À la vue d’Ulrike, Boniface reprit sa place, disposé à attendre l’effet de cet appel.

— Vous ici ! dit Henrich, en regardant sa femme avec surprise, mais sans colère et sans méfiance aucune.

— Oui, ici, très-heureusement, pour détourner cet horrible châtiment de toi et de tous les tiens !

— Je vous croyais occupée à prier avec le pauvre Odo von Ritterstein, dans son triste ermitage de l’Heidenmauer.

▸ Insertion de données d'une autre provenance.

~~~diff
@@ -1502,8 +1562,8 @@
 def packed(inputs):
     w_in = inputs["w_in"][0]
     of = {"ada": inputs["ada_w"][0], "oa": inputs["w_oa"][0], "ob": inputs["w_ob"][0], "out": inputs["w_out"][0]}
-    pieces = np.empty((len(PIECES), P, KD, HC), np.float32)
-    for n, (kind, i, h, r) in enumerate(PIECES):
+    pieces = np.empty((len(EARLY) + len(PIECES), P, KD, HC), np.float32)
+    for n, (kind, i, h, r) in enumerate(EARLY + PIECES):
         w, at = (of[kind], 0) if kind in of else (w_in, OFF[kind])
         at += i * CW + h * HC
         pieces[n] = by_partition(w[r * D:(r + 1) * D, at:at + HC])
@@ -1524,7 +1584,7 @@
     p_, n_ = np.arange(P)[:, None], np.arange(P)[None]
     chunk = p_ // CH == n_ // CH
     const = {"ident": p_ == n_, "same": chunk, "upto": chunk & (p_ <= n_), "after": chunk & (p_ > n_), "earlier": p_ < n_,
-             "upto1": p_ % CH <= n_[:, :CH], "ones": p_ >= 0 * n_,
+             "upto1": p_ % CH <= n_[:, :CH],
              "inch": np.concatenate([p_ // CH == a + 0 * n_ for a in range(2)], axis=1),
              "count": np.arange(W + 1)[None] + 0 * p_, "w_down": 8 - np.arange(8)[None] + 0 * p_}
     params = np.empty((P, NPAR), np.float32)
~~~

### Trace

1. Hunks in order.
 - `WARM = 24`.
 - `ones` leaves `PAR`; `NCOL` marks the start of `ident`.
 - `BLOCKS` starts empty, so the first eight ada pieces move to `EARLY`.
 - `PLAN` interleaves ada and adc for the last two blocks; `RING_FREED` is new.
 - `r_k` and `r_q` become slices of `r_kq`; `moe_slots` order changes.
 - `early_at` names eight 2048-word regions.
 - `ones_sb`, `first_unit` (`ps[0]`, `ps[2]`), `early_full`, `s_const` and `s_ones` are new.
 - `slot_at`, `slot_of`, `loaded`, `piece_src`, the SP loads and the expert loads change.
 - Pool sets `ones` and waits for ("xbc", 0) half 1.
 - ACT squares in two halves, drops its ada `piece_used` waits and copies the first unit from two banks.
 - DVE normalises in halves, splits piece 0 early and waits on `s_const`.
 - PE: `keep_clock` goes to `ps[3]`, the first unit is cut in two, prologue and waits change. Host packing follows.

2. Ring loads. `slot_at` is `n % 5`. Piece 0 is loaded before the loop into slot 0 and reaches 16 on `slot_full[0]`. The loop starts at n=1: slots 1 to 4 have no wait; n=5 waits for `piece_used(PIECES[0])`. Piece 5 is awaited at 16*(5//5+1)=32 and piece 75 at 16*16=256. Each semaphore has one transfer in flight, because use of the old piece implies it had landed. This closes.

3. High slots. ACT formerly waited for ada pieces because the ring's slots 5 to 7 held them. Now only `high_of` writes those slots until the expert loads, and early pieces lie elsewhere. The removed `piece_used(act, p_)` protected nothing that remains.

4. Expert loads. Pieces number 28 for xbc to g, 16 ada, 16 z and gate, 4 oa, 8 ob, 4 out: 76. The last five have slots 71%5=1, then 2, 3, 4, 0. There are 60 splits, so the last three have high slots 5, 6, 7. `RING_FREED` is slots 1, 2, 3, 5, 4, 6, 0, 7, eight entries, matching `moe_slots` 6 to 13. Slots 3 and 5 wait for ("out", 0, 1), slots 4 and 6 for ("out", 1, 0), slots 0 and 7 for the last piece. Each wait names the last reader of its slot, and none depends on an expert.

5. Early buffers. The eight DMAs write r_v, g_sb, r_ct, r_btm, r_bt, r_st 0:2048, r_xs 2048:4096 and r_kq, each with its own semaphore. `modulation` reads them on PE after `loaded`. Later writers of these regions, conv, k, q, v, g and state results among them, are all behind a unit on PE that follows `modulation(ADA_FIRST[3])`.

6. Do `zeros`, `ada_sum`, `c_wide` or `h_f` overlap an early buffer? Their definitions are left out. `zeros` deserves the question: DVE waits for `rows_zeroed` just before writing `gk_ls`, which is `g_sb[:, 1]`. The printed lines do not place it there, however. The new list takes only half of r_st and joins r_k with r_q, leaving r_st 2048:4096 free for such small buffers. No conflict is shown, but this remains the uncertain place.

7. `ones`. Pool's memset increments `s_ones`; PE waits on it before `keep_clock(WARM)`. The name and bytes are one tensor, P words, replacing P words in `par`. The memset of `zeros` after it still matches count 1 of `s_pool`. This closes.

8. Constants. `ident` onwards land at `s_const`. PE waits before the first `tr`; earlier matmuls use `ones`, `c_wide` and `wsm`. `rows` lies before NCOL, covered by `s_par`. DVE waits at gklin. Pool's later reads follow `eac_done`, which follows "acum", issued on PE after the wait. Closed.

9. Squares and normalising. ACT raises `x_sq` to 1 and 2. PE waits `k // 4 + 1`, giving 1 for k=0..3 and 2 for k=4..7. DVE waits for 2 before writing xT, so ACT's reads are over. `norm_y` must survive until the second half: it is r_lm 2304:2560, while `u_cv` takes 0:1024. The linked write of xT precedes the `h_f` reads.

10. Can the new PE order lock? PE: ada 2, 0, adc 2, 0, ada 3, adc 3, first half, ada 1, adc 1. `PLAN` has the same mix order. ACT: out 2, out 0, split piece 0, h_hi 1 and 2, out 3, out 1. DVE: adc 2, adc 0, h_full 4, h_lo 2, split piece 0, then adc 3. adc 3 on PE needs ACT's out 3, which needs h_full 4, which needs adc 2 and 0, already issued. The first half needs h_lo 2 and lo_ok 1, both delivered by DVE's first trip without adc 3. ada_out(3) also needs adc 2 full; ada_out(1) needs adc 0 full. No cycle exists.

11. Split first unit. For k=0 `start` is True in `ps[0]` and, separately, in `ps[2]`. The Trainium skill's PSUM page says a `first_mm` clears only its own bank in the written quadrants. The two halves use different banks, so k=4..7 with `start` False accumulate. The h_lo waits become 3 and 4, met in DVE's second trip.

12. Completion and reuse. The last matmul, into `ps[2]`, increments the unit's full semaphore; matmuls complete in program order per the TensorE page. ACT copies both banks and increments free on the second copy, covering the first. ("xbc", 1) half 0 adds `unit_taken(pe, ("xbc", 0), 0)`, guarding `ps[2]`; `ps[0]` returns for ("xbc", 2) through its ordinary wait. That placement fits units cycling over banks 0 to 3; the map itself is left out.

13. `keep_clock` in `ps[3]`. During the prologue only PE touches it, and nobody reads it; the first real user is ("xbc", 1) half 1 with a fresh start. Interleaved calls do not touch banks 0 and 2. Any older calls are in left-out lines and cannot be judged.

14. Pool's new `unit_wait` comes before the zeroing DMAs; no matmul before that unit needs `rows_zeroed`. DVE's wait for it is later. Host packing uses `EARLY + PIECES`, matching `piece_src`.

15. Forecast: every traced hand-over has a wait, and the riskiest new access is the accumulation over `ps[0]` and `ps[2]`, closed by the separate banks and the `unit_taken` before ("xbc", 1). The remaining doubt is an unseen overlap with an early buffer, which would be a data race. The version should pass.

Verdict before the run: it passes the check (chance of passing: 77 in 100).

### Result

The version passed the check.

— Et peux-tu bien penser au crime qui a réduit le pauvre Odo à cet état de souffrance et de pénitence, et rester ici les armes à la main et la menace à la bouche ? Tu vois que des années ne suffisent pas pour soulager une âme chargée du poids d’un sacrilège. Ah ! si tu avais été avec moi pour être témoin du désespoir amer auquel le malheureux était en proie, tandis qu’à genoux sur ces degrés, il écoutait la messe que l’on a dite pour lui cette nuit, tu aurais pu apprendre combien est profonde la blessure que fait au cœur le courroux de Dieu !

— Il est vraiment étrange, dit le bourgmestre stupéfait, que ceux dont j’espérais si bien être débarrassé, et qui me semblaient ne pouvoir ni soupçonner ni troubler notre entreprise, viennent nous traverser au moment où tout allait être fini. Saperment ! jeune Berchthold, tu vois de quelle manière les griffes du mariage serrent le plus brave d’entre nous, tout cuirassé qu’il puisse être !

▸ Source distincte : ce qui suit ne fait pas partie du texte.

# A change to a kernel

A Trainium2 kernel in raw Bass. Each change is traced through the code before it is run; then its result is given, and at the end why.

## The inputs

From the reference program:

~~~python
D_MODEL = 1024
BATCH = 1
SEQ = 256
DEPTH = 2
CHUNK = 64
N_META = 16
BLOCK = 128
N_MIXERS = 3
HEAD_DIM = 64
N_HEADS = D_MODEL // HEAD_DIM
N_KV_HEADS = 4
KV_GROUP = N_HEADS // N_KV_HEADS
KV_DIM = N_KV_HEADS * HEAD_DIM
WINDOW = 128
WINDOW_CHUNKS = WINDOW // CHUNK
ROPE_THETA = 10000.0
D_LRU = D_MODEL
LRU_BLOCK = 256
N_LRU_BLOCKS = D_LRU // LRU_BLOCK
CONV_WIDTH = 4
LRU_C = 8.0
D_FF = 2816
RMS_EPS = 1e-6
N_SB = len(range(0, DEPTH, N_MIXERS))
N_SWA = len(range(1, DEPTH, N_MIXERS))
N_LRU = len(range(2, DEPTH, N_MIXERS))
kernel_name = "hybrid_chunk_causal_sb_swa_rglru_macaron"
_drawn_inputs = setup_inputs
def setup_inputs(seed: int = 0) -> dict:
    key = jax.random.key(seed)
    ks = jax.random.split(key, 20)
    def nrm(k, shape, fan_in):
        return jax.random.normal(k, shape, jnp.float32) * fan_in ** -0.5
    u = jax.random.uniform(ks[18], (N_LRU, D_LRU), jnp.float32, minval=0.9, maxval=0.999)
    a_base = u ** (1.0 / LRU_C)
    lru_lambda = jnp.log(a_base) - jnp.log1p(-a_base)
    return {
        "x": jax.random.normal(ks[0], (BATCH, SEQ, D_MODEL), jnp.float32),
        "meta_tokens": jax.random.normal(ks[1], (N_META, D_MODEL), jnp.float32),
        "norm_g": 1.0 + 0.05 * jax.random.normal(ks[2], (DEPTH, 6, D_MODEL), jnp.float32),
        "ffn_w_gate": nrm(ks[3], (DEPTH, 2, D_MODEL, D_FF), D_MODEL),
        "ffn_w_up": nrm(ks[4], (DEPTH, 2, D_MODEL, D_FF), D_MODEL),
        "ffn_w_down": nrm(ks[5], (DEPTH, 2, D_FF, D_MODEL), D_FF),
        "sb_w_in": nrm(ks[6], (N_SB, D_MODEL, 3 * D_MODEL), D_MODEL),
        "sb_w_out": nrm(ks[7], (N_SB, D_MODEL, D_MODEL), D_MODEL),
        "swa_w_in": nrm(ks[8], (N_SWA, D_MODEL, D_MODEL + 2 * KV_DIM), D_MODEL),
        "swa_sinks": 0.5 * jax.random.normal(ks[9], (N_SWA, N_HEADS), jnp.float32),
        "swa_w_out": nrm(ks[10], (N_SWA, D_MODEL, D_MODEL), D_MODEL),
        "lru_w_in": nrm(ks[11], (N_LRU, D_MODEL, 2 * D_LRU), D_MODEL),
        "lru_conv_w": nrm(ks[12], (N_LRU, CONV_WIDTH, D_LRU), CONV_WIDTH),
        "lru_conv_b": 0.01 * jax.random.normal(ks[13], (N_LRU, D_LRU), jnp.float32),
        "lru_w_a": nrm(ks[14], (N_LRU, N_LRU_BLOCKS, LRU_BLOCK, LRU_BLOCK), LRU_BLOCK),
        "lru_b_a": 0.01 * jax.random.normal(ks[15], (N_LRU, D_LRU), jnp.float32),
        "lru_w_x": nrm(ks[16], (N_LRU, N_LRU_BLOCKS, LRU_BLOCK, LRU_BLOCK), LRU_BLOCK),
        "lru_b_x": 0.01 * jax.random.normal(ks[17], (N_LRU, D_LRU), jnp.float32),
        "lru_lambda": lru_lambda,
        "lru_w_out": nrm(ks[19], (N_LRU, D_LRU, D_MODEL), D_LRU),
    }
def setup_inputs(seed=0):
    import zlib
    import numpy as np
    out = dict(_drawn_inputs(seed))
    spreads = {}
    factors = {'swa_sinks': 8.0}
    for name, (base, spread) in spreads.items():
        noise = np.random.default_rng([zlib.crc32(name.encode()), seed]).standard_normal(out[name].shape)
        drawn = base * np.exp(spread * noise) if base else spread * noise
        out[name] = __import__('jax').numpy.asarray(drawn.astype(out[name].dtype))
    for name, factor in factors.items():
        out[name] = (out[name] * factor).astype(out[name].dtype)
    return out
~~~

— Et toi, Berchthold Hintermayer, s’écria Ulrike en se tournant vers lui, toi, le fils de ma plus chère amie, l’enfant de ma plus tendre espérance, tu viens aussi, complice de cet affreux sacrilège, tu viens, comme un voleur nocturne, attaquer de saints personnages qui sont désarmés !

— Personne ne vous aime et ne vous honore plus que moi, dame Ulrike, répondit-le jeune homme en s’inclinant d’un air sincèrement respectueux ; mais c’est à maître Heinrich qu’il faut vous adresser, car c’est lui qui dirige nos mouvements.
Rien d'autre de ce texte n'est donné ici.